Noah Barthe, Connor Barthe, Canada boys killed by python, to be remembered at vigil
TORONTO A shocked community in Canada planned a vigil Wednesday for two small boys strangled by a 100-pound python in their sleep.
Investigators said they were waiting for the results of an autopsy on Noah Barthe, 4 and his brother Connor Barthe, 6, as well as a necropsy on the snake before commenting further on the cause of death. Both have been performed, Royal Canadian Mounted Police Const. Julie Rogers-Marsh said Wednesday.
The snake apparently escaped from its enclosure in the building, slithered through a ventilation system and fell through the ceiling into the room where the young boys were sleeping, authorities said Tuesday.
A snake expert said it was possible that the African rock python was spooked and simply clung to whatever it landed on. Police are treating the deaths in Campbellton, New Brunswick, as a criminal investigation.
The brothers had been visiting the apartment of a friend whose father owned an exotic pet store on the floor below, Royal Canadian Mounted Police Sgt. Alain Tremblay said. Tremblay said the 14-foot snake was being kept inside the apartment, not inside the pet store as authorities had previously stated.

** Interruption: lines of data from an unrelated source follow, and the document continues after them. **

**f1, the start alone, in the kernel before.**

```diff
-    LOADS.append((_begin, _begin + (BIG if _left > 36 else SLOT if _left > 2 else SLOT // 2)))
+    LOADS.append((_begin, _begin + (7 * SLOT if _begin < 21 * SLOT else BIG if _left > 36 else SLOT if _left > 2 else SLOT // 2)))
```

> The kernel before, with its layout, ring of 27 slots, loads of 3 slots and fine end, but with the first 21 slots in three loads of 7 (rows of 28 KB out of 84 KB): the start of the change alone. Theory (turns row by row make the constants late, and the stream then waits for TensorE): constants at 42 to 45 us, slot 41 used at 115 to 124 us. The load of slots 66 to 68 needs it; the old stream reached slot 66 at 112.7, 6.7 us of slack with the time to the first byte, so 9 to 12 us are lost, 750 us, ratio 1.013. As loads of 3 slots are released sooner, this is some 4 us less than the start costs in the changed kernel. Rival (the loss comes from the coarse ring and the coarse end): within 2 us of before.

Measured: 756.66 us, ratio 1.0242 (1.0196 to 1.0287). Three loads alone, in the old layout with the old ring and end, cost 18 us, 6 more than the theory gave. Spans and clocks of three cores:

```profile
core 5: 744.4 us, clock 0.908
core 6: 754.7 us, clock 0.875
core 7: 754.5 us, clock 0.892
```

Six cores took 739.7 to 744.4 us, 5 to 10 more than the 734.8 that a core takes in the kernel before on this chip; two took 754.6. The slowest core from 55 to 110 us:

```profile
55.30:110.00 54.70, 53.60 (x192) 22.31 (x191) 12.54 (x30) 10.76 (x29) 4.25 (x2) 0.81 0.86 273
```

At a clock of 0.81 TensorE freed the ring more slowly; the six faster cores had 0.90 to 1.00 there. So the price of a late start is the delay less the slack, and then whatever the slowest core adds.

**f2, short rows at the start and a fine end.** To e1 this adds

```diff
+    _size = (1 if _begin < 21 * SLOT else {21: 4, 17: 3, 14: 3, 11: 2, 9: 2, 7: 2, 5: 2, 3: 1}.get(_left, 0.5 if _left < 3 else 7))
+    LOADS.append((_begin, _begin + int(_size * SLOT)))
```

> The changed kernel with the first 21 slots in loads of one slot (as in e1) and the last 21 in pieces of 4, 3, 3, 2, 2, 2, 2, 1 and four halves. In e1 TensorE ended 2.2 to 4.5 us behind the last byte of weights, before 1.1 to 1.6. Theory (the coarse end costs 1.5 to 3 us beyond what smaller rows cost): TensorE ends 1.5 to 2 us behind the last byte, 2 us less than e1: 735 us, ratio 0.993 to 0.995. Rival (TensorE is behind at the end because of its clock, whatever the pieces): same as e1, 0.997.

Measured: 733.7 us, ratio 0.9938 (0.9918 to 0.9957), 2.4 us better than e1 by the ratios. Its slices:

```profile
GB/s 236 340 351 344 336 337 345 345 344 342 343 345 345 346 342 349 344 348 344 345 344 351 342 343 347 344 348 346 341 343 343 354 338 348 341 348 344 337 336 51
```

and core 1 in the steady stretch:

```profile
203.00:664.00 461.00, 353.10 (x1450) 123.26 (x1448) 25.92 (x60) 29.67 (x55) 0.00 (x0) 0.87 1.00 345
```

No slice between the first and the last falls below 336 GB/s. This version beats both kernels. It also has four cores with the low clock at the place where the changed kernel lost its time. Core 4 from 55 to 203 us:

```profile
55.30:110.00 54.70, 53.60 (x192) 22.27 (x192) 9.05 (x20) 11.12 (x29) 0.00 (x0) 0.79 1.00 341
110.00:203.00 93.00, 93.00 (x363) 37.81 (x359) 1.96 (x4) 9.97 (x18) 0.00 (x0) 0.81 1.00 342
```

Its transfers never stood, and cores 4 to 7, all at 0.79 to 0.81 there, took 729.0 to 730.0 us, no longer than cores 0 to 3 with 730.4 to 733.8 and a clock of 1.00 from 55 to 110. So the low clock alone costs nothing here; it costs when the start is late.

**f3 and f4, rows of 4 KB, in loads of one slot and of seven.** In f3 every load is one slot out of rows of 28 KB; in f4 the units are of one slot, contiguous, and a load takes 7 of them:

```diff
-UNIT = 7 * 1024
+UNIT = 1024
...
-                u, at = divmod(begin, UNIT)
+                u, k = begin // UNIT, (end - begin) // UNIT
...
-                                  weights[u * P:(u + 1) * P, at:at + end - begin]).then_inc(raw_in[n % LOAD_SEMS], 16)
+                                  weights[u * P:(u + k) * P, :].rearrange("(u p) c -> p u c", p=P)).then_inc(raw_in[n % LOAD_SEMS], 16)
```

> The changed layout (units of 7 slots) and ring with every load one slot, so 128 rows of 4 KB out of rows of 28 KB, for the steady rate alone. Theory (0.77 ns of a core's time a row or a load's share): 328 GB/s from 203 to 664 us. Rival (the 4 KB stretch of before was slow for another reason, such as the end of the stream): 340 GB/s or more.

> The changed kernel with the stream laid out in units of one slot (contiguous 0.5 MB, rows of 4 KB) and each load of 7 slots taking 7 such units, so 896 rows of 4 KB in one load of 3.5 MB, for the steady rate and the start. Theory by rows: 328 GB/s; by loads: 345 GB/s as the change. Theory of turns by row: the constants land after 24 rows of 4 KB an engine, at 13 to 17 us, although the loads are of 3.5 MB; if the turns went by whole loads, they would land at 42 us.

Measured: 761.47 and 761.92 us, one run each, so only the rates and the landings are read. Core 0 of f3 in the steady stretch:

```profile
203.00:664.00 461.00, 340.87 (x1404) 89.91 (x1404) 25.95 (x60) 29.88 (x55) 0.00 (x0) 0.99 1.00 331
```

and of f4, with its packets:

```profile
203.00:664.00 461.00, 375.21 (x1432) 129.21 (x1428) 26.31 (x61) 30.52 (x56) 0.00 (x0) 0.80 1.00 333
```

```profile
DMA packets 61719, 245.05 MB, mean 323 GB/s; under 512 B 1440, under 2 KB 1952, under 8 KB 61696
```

Steve Benteau, a spokesman for the provincial Natural Resources Department, said no permit was issued for an African rock python, and provincial authorities weren't aware it was being kept at the apartment. The department said the snake is generally only permitted in accredited zoos, unless there is a special permit.
Tremblay said the snake was housed in a large glass enclosure that reached the ceiling of the apartment and escaped through a small hole in the ceiling connected to the ventilation system. He said the snake made its way through the ventilation system, the pipe collapsed and the snake fell.
The friend of the boys was sleeping in another room and was unharmed.
The pet store owner, Jean-Claude Savoie, told the Global News television station that he didn't hear a sound and discovered the "horrific scene" when he went into his living room on Monday morning.
Police said the snake was killed by a veterinarian. It was sent for a necropsy to confirm the type of snake and help understand what may have caused it to attack.
Reptile expert Bry Loyst, curator of the Indian River Reptile Zoo in Ontario, said police have been seeking his advice. He said police told him it wasn't the first time that the python had escaped its enclosure. Rogers-Marsh said she could not confirm that because she had not heard that.
Loyst said the boys had been playing with other animals hours earlier, and he believes their scent might have attracted the snake.
Paul Goulet, founder and co-owner of Little Ray's Reptile Zoo in Ottawa, said snakes don't recognize humans as a source of food, but if the children smelled like animals, it could explain an attack.
"If a snake sees an animal moving, giving off heat and smells like a goat, what is it? It's a goat," Goulet said.
Family spokesman Dave Rose, the boys' great-uncle, said the brothers had spent Monday at Savoie's family farm and played with llamas, goats, horses and dogs and cats before staying over at the apartment.
Snake expert John Kendrick, a manager at the Reptile Store in Hamilton, Ontario, said it sounds like the snake might have been spooked.
Pythons can sense heat, and if they are startled they can grab something, Kendrick said. He said their muscles run lengthwise through their body, so they are not very stable unless they are holding on to something.
It's possible that the python was just holding on to what it landed on, Kendrick said.
"Once they are in constricting mode, any part of their body that is touching something that moves, they'll wrap it," he said. "I've seen snakes with two different prey items at the same time, one with the back of the body and one with the front. It could have been an incident like that."